Machine learning and data science projects and increasingly active developer communities outside the US were some of the big drivers behind GitHub’s growth over the last year.
The repo platform’s latest State of the Octoverse report puts the number of developers using the platform at more than 40 million, ten million of whom joined in the last year alone. It claims that the number of users creating their first repository was up by 44 percent in 2019 compared with the previous year.
The statistics also highlight the global distribution of GitHub users, with almost 80 percent of developers accessing the site now based outside the United States, and some contributions even being uploaded from Antarctica. Outside of the US, open source use (as measured by clones and forks) was strongest in China, with India, Germany and the UK some way behind. Developers in China are said to have forked and cloned 48 percent more projects this year than last year.
In terms of where GitHub is expanding fastest, Nigeria, Iran and Kenya showed the highest growth in open source projects created in public repositories, while Hong Kong, Singapore and Japan were the territories with the greatest increase in contributors.
One interesting set of statistics shows the popularity of programming languages with repository contributors over the past five years. Javascript has consistently been top dog, while Python and C# are currently on the rise and Java and C++ are declining in popularity.

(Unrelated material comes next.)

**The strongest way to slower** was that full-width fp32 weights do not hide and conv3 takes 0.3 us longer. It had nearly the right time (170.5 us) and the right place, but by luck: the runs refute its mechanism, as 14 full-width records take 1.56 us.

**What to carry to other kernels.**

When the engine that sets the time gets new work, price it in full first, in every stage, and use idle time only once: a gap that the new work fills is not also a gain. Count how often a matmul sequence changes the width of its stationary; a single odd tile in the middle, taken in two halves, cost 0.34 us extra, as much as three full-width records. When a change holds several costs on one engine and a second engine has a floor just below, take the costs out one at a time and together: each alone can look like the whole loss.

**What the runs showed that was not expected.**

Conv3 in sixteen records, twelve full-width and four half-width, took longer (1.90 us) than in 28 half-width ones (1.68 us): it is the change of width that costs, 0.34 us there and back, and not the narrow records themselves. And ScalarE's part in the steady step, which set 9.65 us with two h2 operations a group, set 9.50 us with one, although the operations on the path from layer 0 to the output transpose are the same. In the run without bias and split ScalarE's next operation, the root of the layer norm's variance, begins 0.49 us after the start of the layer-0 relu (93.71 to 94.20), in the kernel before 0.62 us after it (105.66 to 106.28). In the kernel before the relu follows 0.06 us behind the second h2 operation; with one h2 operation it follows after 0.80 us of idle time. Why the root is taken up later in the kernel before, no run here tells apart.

The number of developers using Ruby, meanwhile, seems to have plummeted since 2015.
According to GitHub, Python’s growth is partly driven by a rapidly expanding community of data science professionals, thanks to the many core data science packages powered by this language.
In addition, repositories with topics like “deep learning”, “natural language processing” and “machine learning” have all become more popular recently. Another apparent giveaway sign is that the use of Jupyter Notebooks has seen more than 100 percent growth year-on-year for the last three years.
Similarly, the volume of contributions to TensorFlow illustrates the growth in data science. Almost ten thousand developers have contributed to TensorFlow in the last year, over two thousand of whom have made code commits in the last year, while 25,000 have contributed to TensorFlow dependencies in the last year.
According to GitHub, projects are also becoming more connected and dependent on other projects. Each public and private repository on GitHub now depends on more than 200 packages on average, while the most depended-upon packages supported more than 3.6 million other repositories this year. Whether this growing inter-dependency is a cause for concern is another matter.